*** THE DATA

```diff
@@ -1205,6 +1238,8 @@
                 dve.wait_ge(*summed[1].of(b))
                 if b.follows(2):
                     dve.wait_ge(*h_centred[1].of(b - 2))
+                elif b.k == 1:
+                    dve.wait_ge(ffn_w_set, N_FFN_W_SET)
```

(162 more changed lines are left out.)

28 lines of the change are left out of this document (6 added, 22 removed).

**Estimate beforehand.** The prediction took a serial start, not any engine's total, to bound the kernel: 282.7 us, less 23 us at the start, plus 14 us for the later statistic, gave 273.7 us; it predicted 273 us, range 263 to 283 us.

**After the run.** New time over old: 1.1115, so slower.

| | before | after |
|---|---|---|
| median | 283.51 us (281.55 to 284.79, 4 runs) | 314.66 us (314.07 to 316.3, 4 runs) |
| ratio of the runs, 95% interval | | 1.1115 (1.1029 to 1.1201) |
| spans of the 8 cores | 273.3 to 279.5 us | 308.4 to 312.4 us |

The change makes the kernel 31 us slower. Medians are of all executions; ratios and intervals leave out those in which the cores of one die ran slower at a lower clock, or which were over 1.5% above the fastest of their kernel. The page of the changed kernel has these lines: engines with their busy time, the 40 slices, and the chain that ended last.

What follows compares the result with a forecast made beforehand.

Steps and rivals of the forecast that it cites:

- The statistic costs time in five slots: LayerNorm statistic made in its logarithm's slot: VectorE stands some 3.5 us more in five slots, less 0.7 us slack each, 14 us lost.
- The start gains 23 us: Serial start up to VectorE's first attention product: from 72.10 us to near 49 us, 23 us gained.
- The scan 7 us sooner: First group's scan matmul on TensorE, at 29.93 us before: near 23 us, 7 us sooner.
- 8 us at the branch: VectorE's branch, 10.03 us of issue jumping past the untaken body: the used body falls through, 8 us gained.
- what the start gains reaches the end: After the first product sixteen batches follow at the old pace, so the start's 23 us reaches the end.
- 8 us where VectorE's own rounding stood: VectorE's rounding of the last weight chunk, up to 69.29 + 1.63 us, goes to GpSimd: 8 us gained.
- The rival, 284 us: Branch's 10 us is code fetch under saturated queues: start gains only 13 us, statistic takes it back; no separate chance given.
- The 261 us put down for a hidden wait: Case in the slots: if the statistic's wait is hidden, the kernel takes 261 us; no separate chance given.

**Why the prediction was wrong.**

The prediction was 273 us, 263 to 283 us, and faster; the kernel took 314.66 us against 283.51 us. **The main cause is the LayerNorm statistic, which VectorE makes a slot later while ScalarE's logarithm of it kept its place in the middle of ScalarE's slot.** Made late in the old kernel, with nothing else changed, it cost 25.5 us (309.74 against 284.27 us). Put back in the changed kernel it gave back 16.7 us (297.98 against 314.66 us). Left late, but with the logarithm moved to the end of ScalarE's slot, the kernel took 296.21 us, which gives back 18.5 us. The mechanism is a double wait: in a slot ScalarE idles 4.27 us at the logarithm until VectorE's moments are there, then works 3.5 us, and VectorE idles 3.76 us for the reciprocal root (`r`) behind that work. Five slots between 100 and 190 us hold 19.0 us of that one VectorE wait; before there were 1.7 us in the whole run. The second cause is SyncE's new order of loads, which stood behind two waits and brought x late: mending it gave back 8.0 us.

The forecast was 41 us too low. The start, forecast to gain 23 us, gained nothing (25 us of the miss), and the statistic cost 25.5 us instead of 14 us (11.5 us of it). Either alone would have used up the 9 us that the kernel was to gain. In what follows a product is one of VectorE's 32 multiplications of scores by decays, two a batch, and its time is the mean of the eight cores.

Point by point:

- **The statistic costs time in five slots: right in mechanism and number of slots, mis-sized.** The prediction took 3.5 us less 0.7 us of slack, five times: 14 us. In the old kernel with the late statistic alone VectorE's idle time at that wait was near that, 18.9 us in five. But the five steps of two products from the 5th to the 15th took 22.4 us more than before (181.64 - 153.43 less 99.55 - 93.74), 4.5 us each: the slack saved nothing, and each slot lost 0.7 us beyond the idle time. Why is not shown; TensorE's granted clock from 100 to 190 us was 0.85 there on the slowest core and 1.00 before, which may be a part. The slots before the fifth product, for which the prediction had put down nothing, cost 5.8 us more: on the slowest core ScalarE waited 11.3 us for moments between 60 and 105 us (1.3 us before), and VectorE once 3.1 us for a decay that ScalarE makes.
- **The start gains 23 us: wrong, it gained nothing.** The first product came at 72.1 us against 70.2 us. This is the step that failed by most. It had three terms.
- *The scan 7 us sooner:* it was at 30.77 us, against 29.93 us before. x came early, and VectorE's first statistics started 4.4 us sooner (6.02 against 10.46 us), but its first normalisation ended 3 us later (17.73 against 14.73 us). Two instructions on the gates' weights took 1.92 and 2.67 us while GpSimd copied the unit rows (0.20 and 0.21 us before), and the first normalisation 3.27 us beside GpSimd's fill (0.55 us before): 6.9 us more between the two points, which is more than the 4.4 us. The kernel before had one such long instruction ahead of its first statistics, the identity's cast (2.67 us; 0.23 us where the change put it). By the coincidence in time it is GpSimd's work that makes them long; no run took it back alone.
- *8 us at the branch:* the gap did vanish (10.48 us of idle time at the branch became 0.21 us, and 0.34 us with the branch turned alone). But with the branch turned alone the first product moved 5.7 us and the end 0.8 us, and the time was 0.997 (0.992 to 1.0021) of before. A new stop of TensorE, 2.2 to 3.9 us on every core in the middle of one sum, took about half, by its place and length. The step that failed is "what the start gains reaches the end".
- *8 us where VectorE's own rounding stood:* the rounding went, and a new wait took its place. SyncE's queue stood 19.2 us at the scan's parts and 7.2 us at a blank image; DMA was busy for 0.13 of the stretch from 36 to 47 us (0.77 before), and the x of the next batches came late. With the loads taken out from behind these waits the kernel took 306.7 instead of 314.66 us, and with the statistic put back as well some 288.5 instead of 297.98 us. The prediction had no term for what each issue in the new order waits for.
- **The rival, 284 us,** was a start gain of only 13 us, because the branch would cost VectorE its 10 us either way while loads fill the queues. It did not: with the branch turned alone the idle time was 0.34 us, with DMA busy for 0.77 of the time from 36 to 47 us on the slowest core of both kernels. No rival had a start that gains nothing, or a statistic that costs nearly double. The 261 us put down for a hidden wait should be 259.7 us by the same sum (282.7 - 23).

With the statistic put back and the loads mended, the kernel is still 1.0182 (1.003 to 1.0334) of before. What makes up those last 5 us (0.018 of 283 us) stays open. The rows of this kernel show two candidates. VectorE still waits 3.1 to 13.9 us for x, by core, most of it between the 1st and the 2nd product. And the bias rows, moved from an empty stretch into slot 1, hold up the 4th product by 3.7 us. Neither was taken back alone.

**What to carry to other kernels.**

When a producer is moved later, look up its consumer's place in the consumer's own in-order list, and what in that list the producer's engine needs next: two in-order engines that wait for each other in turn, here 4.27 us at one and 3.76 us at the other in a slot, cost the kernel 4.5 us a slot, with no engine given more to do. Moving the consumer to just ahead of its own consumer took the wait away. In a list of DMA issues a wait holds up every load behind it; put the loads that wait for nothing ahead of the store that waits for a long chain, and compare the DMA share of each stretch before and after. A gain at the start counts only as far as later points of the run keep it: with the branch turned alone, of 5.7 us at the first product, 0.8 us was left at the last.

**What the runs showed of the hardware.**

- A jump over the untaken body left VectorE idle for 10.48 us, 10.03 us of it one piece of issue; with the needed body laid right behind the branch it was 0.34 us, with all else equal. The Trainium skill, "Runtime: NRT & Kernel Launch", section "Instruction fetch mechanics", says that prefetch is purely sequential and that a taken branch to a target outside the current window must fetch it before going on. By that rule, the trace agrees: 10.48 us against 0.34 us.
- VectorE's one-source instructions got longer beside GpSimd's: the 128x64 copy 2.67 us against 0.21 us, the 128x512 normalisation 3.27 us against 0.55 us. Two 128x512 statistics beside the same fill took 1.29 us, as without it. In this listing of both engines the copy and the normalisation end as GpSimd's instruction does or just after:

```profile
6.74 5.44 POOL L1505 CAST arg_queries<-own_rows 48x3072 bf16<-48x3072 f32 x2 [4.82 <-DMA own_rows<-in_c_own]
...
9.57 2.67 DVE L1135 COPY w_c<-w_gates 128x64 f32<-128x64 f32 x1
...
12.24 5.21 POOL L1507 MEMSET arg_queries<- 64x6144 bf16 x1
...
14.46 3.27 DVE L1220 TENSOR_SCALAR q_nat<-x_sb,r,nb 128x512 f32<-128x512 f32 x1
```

******
*** THE DATA

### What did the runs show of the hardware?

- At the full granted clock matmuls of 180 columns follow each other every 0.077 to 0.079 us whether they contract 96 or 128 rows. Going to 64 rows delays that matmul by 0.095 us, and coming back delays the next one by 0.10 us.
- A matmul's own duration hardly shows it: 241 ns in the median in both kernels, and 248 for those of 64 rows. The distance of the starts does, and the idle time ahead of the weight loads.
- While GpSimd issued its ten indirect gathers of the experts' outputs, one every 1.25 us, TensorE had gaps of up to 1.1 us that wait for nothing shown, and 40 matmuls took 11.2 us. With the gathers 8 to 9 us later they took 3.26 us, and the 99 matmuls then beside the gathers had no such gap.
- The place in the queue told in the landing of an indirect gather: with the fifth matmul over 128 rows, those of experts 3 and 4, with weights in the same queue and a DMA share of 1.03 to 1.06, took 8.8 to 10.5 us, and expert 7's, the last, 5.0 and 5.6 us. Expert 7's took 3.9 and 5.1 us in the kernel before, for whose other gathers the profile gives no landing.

******
*** THE DATA

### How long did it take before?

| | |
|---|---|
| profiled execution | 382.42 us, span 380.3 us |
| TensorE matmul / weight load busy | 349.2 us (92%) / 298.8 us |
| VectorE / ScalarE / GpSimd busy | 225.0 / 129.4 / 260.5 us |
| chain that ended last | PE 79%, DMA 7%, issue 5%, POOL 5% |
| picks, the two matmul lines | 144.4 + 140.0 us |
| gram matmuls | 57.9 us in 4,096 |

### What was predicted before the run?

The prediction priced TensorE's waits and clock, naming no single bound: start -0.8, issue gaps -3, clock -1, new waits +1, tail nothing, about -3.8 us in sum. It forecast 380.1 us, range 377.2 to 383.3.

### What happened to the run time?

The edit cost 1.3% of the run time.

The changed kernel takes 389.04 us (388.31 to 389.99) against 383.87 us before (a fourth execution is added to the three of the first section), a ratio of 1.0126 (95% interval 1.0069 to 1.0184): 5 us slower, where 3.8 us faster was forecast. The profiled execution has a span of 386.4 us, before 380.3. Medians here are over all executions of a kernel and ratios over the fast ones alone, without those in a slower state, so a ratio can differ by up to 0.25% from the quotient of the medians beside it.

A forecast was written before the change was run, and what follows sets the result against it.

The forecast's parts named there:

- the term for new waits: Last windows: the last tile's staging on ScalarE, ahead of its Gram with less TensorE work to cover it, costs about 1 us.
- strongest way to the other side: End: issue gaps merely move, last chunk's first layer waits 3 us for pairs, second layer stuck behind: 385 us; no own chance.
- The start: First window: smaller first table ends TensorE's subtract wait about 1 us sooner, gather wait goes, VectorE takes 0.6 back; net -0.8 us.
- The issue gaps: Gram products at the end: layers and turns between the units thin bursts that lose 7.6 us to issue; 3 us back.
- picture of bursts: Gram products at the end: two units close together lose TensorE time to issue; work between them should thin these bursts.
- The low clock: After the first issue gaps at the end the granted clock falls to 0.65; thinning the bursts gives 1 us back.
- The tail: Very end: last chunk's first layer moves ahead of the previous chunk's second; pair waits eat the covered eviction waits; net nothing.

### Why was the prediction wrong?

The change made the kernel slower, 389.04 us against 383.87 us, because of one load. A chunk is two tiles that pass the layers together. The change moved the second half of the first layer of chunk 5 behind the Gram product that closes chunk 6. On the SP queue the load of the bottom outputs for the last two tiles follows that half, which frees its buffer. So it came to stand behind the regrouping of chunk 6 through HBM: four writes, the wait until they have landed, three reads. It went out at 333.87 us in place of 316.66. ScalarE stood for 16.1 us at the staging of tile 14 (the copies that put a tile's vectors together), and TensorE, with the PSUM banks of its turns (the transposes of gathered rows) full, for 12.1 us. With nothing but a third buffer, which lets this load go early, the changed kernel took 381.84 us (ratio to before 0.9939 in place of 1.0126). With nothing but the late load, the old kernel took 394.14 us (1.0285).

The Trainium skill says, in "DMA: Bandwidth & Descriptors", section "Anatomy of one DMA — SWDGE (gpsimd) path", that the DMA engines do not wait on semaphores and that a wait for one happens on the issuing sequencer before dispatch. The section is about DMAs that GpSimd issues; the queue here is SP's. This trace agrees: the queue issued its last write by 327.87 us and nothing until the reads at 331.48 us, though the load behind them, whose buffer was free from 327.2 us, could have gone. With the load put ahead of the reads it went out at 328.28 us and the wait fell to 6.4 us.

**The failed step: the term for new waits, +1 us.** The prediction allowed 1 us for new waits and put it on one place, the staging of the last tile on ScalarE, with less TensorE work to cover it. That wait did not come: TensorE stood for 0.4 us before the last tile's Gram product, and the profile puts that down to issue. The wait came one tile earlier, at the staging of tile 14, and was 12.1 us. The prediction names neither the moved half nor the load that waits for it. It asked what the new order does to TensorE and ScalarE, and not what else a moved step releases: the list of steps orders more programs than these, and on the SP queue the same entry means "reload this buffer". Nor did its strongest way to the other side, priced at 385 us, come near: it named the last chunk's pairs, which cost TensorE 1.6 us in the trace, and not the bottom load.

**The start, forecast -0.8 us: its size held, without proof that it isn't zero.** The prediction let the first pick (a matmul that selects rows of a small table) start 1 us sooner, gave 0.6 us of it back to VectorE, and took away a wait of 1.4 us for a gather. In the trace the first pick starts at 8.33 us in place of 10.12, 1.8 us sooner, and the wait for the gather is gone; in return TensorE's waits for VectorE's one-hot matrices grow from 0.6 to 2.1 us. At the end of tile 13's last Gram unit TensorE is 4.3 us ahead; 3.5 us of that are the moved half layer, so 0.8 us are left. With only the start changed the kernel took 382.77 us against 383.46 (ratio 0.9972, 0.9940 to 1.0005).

******

TASK BRIEF: Please output exactly the lines between the one holding "- 8 us where" and the one holding "prediction was wrong.**" in the records above, inclusive, and nothing more.

RESULT OF THE EXERCISE:
- 8 us where VectorE's own rounding stood: VectorE's rounding of the last weight chunk, up to 69.29 + 1.63 us, goes to GpSimd: 8 us gained.
- The rival, 284 us: Branch's 10 us is code fetch under saturated queues: start gains only 13 us, statistic takes it back; no separate chance given.
- The 261 us put down for a hidden wait: Case in the slots: if the statistic's wait is hidden, the kernel takes 261 us; no separate chance given.

**Why the prediction was wrong.**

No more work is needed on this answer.